De'Longhi Dedica Style EC685 vs Gaggia Classic Pro
The Dedica Style at $199 and the Gaggia Classic Pro at $449 are both entry-level semi-automatics without grinders, but they are built for different users. The Dedica is the right call for space-constrained beginners who want a forgiving, low-fuss machine. The Gaggia is the right call for anyone willing to learn real espresso technique — its commercial 58mm group head, all-metal build, and 10-20 year service life make it a far better long-term investment at $250 more.
Spec face-off
Bars scaled to the higher value. Coloured = wins that spec.
Full specifications
Strengths & weaknesses
Full comparison
The Dedica Style costs $199 and the Gaggia Classic Pro costs $449 — a $250 difference with no grinder included in either machine. Both are semi-automatics that require a separate burr grinder to produce quality espresso. The critical divergence is in build philosophy and ceiling. The Dedica uses pressurized baskets and a 51mm non-standard portafilter that limits the accessory ecosystem. The Gaggia uses a commercial-standard 58mm group head with non-pressurized baskets, giving it access to the widest range of professional accessories, tampers, and upgrade baskets available.

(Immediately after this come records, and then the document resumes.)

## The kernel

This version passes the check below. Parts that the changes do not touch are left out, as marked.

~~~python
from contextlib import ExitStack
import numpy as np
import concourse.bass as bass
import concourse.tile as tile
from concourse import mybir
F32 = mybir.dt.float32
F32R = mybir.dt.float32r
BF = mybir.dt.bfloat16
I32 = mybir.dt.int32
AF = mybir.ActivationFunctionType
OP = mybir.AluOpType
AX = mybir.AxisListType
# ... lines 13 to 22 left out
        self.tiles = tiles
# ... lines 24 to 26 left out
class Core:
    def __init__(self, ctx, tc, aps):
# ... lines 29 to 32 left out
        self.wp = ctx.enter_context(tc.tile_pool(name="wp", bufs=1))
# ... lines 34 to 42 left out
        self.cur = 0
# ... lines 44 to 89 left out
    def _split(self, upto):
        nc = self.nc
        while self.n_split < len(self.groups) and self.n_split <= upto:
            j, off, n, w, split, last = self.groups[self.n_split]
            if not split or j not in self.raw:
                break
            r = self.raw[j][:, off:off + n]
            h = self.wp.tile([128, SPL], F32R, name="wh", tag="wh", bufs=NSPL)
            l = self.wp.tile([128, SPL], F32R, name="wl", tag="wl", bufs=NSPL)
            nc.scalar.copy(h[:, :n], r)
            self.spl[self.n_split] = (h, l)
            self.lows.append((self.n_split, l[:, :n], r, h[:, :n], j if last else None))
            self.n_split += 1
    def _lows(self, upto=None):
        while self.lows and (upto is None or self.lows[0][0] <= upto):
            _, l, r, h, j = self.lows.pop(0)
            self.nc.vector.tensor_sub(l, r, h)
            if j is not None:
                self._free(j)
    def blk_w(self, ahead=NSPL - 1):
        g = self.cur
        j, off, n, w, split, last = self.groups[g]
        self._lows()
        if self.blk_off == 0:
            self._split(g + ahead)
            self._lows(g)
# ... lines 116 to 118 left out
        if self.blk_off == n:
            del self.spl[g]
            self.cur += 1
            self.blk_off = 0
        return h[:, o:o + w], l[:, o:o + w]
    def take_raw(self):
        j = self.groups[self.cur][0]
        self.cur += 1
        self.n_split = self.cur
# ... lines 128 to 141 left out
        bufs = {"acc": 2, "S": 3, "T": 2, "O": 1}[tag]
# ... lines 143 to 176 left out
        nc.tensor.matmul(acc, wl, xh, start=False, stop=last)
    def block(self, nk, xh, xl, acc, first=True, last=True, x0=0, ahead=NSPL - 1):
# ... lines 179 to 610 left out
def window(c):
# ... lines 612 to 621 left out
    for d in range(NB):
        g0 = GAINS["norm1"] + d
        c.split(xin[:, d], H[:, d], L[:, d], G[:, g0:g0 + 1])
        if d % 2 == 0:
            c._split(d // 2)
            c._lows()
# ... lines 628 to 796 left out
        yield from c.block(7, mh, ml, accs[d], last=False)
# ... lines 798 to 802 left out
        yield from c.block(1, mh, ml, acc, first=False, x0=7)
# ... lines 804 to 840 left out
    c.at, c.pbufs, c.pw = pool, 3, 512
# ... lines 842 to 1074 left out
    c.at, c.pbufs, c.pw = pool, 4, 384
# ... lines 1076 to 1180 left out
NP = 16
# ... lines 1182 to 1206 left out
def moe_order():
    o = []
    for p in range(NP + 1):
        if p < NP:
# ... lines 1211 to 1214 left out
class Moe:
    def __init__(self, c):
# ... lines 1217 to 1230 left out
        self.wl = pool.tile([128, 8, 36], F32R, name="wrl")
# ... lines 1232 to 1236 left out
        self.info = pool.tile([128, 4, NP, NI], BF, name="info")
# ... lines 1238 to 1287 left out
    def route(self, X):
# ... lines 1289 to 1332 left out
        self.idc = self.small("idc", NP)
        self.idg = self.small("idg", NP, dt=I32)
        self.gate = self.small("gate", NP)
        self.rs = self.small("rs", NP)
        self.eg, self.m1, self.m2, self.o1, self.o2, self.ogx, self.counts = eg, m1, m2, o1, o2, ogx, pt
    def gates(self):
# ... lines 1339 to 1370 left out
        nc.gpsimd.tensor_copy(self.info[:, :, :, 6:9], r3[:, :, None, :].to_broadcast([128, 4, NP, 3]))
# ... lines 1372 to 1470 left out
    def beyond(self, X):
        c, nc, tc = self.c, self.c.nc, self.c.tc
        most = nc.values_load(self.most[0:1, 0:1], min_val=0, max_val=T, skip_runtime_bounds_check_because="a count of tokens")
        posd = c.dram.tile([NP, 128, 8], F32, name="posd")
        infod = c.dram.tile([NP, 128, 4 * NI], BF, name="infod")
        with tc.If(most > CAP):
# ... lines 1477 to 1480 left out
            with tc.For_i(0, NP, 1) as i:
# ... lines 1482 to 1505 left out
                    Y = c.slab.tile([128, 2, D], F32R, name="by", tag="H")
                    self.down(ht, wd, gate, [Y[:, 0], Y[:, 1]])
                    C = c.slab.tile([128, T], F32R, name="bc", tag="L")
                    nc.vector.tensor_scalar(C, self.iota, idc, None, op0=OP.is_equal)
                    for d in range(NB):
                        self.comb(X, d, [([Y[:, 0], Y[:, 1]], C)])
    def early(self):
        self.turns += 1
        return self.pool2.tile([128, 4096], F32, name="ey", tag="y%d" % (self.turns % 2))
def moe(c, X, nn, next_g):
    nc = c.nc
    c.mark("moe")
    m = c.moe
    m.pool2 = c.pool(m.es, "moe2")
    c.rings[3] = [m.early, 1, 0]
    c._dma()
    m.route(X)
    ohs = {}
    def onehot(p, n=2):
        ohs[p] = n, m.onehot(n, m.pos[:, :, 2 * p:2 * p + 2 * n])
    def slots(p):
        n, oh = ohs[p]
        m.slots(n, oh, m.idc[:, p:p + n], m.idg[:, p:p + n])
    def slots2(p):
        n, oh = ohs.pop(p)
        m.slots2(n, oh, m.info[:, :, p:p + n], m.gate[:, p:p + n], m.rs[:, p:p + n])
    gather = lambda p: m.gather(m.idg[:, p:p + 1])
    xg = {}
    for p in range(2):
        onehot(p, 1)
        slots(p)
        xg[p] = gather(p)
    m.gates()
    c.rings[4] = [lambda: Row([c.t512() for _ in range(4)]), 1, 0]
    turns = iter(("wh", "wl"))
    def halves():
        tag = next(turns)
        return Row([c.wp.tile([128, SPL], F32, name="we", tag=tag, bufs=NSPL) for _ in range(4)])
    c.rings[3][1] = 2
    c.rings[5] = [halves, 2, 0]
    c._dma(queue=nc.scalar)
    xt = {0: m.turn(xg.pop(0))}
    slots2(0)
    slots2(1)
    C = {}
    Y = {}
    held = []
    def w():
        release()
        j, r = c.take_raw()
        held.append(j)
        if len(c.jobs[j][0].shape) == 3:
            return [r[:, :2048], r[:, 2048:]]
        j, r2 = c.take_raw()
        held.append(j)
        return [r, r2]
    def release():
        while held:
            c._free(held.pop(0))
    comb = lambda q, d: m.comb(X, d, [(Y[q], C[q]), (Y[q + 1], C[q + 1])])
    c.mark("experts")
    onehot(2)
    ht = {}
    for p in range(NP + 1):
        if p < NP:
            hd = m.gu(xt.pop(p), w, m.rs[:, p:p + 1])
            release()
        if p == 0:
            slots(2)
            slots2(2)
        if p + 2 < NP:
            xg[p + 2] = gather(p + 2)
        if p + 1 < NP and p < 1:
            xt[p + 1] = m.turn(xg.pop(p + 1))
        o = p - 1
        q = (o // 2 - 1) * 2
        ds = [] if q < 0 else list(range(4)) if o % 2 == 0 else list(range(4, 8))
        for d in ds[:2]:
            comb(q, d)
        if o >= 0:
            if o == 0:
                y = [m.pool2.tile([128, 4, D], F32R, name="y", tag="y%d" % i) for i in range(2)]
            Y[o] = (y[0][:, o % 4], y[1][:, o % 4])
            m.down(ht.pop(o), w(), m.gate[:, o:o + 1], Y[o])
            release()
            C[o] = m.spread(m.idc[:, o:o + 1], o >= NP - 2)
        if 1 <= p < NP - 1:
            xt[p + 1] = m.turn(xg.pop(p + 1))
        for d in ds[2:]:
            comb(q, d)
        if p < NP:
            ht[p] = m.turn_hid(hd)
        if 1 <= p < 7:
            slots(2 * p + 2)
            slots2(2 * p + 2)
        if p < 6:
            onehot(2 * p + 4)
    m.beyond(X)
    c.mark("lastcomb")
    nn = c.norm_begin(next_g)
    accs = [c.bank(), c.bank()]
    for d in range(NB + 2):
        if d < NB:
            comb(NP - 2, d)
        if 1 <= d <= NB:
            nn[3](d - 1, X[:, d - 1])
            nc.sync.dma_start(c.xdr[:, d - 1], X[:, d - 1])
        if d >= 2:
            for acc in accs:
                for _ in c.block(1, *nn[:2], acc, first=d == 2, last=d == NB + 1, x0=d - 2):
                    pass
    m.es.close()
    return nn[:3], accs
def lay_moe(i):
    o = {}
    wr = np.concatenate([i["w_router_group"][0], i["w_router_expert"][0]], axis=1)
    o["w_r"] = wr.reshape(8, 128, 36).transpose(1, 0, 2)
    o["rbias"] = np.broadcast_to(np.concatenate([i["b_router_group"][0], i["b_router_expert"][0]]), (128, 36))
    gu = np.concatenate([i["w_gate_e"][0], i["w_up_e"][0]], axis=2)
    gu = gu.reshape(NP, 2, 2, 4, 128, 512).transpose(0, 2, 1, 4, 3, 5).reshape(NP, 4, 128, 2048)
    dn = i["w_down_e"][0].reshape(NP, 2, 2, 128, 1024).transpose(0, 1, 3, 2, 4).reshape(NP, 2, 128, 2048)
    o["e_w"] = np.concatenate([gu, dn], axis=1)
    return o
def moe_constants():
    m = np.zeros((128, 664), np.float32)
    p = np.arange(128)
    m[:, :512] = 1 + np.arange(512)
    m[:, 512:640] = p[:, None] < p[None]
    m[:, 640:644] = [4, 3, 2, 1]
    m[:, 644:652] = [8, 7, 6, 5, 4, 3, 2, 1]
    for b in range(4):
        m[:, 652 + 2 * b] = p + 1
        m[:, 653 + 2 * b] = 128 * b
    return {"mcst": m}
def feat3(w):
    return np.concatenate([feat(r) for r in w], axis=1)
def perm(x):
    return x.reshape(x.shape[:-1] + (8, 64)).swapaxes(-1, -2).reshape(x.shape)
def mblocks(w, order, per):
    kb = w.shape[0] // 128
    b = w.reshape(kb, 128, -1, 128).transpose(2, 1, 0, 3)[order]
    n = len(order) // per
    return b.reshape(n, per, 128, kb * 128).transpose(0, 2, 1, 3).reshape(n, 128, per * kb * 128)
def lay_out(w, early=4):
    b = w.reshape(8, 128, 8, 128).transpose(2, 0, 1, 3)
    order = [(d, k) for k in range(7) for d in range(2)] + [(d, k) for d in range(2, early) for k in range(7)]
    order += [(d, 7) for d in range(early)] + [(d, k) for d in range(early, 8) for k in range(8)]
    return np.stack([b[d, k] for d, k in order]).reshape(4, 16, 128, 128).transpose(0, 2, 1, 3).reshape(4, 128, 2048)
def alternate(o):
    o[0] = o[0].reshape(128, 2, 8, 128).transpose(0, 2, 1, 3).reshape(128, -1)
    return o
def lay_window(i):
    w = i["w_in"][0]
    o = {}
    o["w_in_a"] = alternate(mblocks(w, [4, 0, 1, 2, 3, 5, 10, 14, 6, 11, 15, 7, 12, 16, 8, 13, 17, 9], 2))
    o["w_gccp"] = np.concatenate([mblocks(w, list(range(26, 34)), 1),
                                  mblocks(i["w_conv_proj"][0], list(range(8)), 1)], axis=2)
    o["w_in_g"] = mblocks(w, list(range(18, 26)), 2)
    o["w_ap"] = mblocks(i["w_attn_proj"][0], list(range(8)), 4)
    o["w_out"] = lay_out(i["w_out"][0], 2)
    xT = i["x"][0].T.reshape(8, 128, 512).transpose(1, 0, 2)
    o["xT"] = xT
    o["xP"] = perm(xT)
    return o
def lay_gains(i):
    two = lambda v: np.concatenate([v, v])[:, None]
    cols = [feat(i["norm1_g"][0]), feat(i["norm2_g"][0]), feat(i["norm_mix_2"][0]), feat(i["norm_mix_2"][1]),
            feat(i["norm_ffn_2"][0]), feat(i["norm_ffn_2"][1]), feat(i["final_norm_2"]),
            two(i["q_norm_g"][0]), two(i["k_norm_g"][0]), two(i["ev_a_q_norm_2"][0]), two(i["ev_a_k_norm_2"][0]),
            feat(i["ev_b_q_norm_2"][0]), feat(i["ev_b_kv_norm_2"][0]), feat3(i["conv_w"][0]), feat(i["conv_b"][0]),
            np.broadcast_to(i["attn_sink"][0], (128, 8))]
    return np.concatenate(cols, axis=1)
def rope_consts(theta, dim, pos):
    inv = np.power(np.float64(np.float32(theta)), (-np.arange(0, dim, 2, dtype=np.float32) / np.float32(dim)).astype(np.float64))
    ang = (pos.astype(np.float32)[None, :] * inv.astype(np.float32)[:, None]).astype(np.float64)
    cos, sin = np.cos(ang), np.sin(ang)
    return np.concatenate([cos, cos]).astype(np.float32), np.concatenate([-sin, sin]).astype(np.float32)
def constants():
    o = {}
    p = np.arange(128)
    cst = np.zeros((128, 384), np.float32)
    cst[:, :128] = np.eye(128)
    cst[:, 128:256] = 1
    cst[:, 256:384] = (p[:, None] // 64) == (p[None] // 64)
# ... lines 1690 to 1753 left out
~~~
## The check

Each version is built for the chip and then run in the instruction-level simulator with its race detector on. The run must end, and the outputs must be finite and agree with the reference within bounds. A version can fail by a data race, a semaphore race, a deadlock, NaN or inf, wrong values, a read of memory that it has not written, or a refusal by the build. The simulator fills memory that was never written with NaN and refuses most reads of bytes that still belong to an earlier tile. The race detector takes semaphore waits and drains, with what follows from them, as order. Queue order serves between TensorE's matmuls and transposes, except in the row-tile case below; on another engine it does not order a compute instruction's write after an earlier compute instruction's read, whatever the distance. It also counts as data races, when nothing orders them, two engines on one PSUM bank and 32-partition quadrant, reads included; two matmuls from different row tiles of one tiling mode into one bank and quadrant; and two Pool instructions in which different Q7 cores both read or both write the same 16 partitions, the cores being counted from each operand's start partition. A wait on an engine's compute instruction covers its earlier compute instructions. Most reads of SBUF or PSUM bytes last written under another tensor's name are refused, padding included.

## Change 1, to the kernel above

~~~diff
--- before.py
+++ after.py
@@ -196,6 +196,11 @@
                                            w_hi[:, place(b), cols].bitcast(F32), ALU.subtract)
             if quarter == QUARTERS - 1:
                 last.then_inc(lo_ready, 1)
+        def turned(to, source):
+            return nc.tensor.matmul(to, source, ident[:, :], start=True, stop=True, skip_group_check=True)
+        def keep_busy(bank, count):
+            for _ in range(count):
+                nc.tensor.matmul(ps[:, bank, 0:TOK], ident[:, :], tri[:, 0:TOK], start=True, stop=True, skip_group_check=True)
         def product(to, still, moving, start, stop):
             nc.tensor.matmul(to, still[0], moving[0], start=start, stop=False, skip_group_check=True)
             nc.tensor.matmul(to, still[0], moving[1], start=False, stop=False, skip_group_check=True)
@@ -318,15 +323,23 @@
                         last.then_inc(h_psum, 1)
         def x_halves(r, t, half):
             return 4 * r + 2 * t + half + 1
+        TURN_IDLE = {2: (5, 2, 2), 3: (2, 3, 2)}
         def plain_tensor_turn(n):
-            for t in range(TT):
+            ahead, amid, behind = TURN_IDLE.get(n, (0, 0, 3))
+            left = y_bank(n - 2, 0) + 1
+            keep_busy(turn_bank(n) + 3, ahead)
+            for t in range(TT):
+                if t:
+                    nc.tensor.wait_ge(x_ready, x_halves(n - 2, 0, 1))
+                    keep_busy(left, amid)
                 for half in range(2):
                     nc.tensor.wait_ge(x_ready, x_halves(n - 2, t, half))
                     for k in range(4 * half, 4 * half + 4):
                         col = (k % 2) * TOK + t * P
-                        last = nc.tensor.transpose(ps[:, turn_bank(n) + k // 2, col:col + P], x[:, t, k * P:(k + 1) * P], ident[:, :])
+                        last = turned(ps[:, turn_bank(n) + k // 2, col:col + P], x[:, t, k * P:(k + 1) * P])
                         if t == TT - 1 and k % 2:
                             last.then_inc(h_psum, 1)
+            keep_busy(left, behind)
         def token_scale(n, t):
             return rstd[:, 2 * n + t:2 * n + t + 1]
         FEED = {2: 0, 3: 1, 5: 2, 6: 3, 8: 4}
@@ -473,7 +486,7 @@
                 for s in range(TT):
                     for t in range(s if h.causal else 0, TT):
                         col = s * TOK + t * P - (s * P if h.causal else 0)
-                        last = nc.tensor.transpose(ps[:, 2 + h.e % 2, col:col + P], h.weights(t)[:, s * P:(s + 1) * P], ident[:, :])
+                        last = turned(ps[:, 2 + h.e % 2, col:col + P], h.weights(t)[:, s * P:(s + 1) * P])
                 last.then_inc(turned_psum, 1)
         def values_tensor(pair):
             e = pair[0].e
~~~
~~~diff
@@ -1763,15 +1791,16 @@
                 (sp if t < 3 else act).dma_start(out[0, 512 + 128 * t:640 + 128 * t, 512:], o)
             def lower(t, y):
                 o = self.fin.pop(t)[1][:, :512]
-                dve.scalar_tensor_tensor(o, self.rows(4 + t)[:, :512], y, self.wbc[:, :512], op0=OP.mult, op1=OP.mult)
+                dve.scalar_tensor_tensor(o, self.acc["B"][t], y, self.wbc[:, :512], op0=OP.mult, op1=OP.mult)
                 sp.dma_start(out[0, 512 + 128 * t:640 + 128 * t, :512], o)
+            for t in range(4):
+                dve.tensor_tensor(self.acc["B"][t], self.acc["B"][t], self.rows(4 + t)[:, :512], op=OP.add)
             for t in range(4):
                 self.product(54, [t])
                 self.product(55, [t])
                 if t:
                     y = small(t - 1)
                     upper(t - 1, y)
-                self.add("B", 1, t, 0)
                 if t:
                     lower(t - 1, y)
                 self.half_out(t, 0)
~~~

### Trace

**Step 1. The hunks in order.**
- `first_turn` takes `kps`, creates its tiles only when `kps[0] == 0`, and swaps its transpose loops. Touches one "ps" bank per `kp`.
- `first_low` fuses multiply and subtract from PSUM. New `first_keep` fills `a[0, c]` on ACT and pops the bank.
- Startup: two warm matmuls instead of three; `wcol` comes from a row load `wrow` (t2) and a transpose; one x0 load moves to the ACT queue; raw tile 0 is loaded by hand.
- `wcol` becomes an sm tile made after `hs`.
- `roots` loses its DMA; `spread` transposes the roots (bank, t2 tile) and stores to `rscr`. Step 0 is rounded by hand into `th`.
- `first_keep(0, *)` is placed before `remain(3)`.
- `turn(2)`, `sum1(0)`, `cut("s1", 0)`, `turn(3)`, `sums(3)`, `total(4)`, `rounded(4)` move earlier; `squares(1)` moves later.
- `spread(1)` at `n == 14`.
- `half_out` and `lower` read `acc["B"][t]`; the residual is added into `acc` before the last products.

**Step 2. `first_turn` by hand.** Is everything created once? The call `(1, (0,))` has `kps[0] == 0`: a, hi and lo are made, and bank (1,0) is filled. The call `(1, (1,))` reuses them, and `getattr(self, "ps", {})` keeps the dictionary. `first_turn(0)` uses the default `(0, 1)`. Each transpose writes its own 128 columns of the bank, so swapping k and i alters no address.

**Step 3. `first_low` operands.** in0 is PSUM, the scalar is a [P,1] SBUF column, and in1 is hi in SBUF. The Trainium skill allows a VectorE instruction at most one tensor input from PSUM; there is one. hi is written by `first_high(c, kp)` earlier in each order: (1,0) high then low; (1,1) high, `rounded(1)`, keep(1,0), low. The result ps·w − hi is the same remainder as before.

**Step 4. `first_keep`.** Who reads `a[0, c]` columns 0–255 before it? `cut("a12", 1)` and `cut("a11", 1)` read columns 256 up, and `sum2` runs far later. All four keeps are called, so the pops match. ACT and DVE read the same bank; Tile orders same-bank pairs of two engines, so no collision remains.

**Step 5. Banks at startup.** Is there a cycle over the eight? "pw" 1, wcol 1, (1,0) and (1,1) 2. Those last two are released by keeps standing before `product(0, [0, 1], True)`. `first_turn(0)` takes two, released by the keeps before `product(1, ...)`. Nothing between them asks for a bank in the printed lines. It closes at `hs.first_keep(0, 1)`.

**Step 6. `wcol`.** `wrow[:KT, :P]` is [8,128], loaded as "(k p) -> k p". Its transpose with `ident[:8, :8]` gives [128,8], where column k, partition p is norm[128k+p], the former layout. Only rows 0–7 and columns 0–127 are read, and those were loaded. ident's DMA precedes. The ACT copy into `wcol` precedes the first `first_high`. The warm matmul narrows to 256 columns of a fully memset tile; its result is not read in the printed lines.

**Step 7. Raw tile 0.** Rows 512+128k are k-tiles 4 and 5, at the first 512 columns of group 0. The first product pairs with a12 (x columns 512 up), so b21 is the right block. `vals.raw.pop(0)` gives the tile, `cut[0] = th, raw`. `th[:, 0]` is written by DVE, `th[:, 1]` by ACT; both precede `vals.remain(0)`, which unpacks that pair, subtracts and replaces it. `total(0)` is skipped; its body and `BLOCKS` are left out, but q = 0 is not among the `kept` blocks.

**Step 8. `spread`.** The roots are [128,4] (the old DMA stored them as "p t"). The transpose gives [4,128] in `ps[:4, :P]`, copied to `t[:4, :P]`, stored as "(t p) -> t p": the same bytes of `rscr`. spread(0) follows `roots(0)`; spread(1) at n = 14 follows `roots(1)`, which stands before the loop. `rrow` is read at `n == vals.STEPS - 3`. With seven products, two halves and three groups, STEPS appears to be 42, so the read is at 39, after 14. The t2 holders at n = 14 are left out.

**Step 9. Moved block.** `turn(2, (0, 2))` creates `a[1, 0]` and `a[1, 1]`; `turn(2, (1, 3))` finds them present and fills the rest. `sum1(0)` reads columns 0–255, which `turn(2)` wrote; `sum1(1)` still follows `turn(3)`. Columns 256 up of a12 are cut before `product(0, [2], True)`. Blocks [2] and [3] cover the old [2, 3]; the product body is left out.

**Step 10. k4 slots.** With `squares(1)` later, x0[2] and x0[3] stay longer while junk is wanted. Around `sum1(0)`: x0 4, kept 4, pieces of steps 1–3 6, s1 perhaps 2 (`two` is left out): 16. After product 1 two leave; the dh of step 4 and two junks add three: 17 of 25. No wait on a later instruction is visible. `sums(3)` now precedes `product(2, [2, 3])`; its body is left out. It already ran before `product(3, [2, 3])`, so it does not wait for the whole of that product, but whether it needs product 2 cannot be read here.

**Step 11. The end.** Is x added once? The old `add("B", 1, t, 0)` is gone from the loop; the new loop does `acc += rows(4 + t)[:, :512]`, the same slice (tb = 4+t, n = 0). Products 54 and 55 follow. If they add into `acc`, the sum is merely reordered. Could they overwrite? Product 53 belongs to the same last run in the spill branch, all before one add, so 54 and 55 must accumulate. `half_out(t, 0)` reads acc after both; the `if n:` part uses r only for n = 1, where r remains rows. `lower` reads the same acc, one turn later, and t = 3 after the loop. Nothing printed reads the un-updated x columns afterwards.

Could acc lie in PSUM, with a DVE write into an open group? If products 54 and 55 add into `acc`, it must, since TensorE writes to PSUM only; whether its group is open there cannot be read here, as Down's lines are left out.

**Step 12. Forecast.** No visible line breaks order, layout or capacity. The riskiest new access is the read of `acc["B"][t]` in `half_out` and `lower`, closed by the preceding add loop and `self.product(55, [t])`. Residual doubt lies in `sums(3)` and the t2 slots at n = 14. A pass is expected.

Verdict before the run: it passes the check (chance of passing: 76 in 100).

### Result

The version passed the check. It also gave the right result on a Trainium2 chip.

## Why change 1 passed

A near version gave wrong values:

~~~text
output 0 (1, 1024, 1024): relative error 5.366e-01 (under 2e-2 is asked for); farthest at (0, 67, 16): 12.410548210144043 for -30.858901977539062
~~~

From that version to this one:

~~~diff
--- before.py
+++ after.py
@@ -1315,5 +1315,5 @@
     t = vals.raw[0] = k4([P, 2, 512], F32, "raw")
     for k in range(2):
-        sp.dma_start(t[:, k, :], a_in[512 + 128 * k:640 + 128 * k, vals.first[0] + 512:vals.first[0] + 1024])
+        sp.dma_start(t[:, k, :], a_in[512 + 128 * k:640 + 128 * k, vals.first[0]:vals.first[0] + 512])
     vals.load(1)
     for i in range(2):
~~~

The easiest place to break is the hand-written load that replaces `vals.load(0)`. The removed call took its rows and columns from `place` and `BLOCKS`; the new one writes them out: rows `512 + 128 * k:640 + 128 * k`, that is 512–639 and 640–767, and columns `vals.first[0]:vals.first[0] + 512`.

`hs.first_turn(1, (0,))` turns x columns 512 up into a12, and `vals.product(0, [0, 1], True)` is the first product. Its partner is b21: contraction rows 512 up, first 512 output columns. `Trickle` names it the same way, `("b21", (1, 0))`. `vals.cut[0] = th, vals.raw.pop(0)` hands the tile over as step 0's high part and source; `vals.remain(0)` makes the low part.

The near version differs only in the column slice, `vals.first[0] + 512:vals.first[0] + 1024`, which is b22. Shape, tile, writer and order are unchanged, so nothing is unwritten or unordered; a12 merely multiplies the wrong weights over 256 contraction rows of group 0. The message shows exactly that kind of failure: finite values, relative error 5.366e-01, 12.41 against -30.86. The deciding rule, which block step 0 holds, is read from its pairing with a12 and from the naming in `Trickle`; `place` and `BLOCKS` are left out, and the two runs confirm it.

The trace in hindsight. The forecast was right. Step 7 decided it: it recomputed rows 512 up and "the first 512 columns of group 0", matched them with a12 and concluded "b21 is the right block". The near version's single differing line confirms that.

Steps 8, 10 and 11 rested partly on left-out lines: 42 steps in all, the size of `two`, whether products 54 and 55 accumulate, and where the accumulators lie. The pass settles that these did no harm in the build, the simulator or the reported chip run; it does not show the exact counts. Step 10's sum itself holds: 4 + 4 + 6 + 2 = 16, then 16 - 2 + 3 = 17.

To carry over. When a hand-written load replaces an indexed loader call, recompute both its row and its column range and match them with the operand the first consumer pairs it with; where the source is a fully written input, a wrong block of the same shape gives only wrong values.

The Gaggia's build quality is categorically different. Its stainless steel chassis, commercial-grade internals, and widely available replacement parts give it a realistic 10-20 year lifespan. The Dedica, built around a thermoblock and consumer-grade components, is realistically a 3-5 year machine. The Gaggia Evo Pro also ships with its OPV correctly set to 9 bars out of the box — older Classic Pro units often required manual adjustment, but that has been addressed in current production.
For milk drinks, both machines have manual steam wands, but the Gaggia's steam power is meaningfully stronger, enabling real microfoam technique for latte art with practice. The Dedica's thermoblock steam is functional but modest and taxes easily under back-to-back milk drinks. The Gaggia does require waiting between brewing and steaming due to its single 100mL boiler, which slows workflow for multiple drinks in a row.
The Dedica wins on physical size — under 6 inches wide versus the Gaggia's larger footprint — and on beginner forgiveness. Its pressurized baskets produce decent-looking espresso regardless of grind technique, which is reassuring early on. But anyone serious about espresso who has room for the Gaggia should spend the extra $250. The Gaggia will still be producing excellent espresso a decade from now; the Dedica will likely be replaced long before that.